Рядом на перила ложатся две руки в черных перчатках. Левая гнется в тех местах, где человеческой кисти гнуться странно.
— Я бы не стал вас отвлекать, Маллин, — знакомый южный выговор, — но я вижу, представление вам не по вкусу.
Да, вот теперь у нас полная гармония. Запах, толпа, убожество внизу — и Таддер. Можно подавать к столу.
— Здесь, конечно, не лучшее место для беседы, — продолжает Таддер. — Но не знаю, как вы насчет лучшего — а я хотел попрощаться. Вряд ли еще увидимся.
Ах да, конечно. Конвой на юг пойдет через месяц, но переселенцев в Плимуте нужно и принимать, и устраивать — вряд ли Таддер до отплытия еще заедет в столицу. Что ж, на это дело он годится, а по ту сторону экватора у него и карьера устроиться может, тем более что Никки спит и видит во сне собственные верфи.
— Счастливого пути. А что до прочего — я бы не зарекался. Я тоже назначения жду и что-то мне подсказывает, что засунут меня куда-нибудь, где солнце не светит.
В истории с войной он в очередной раз действовал вразрез с интересами господина первого министра. Патрон не мстителен, да и причины у Кита были нешуточные, но неудовольствие выкажет обязательно — просто порядка ради.
— Вы ж видели — в Орлеане солнце не хуже, чем у нас… — Таддер усмехается и выглядит на редкость довольным.
— Да кто ж мне позволит туда вернуться… — машет рукой Кит. Никто не позволит, и это уже не по злобе. Слишком много шуму вышло в Орлеане — и не только по вине обстоятельств. По меньшей мере половину можно честно отнести на счет пристрастия некоего Кристофера Маллина к дешевым театральным эффектам.
— Вам не позволят, вам просто прикажут. — улыбается Таддер, — Кажется, я обогнал курьера — он хуже знает ваши привычки. Позвольте вас поздравить с назначением, господин чрезвычайный посол и личный представитель Ее Величества в Аурелии.
Сукин сын Никки. Я ему, конечно, задолжал, но не столько же.
— Капитан, вы меня разыгрываете. В Орлеан не назначают рыцарей в первом поколении. Туземцев от нашего вида икота пробирает.
— На этот раз не проберет. Ни короля, ни его наследника — а остальным придется икать в платок…
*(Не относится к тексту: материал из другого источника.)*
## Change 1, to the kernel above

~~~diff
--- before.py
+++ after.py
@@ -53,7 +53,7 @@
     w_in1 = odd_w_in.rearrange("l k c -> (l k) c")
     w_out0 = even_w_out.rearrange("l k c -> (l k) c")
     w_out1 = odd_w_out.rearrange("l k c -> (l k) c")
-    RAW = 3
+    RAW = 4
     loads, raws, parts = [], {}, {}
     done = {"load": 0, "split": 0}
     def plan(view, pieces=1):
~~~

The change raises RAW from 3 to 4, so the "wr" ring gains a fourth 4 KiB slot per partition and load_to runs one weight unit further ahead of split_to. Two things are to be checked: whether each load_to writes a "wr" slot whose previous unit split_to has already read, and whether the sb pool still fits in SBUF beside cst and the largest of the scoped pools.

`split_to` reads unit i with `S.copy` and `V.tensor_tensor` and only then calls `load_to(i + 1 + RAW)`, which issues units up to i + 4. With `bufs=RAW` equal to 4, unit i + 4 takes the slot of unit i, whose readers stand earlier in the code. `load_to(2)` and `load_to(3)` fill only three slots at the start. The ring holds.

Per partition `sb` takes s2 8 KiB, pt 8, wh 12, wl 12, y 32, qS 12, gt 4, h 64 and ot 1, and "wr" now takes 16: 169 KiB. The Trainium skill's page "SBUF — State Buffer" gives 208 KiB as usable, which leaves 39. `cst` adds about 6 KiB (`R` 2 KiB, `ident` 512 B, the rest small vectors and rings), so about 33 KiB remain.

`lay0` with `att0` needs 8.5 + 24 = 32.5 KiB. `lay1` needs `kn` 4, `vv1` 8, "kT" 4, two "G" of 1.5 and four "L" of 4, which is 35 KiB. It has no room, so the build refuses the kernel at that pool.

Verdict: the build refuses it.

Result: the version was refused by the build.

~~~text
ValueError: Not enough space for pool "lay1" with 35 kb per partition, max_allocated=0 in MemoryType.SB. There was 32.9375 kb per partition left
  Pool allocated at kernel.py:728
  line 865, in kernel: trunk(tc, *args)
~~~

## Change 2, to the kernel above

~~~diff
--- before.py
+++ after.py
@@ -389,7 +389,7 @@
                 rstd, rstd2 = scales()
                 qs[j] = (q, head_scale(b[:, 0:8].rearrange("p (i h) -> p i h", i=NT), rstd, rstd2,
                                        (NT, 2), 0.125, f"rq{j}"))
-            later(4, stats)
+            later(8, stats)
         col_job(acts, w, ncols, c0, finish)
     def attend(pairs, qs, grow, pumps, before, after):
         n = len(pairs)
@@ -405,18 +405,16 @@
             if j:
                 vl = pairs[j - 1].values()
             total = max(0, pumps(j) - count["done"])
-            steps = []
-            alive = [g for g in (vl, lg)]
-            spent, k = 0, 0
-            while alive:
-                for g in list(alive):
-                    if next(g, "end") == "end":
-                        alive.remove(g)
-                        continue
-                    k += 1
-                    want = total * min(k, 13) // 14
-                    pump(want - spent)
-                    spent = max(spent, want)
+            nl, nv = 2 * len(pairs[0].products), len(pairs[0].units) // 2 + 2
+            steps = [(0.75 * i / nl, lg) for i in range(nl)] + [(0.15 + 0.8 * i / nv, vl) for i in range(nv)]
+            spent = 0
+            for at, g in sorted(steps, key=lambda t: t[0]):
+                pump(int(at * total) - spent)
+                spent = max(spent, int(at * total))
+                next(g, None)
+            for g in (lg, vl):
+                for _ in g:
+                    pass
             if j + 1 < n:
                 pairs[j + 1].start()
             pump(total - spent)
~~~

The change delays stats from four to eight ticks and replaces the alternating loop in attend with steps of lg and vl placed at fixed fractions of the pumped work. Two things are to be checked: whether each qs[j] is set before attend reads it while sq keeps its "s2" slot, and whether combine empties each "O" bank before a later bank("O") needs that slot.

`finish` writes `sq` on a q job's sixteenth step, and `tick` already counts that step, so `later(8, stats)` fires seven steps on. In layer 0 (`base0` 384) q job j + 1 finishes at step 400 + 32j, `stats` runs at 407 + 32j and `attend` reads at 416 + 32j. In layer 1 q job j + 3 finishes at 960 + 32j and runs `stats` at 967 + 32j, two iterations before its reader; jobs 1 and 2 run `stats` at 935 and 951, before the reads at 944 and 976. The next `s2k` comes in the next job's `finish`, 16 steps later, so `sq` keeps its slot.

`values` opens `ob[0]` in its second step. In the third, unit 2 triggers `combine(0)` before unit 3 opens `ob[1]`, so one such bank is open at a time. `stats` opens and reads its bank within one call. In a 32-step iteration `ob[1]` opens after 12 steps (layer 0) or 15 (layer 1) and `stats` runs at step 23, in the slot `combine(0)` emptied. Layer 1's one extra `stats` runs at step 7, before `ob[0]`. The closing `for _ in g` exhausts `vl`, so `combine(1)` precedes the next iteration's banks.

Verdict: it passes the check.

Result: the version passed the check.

Может быть… может быть. Зря я грешу на Никки, он мог посоветовать, но не он принимал решение. Очень элегантное решение. С одной стороны, я — один из тех, кто способствовал прекращению войны и превращению ее в «печальное недоразумение». Мое назначение — жест доброй воли. С другой, я — сын башмачника, сделавший карьеру на темной стороне улицы, и мое назначение — оплеуха аурелианским порядкам. Оплеуха, которую им придется съесть с очень радужной миной. С третьей, для меня, несмотря на мое место в неофициальной иерархии, открытое признание, да еще исходящее от Ее Величества лично — это невероятный шаг вверх. После этого я смогу сойти с карусели, мне открыта дорога во всех сферах, кроме моря — где я ничего не понимаю и уже не буду понимать — открыта до самых высших ступеней. Можно сказать, пример для юношества — служи и будешь вознагражден. Но поскольку все, кому нужно, знают, что я с карусели сходить не хочу, а году — а это по-меньшей мере год — церемоний, пустопорожних склок, работы в обеспечении и жестокого распорядка — предпочту даже тюрьму, то это оплеуха и мне. Увесистая, выданная со знанием дела.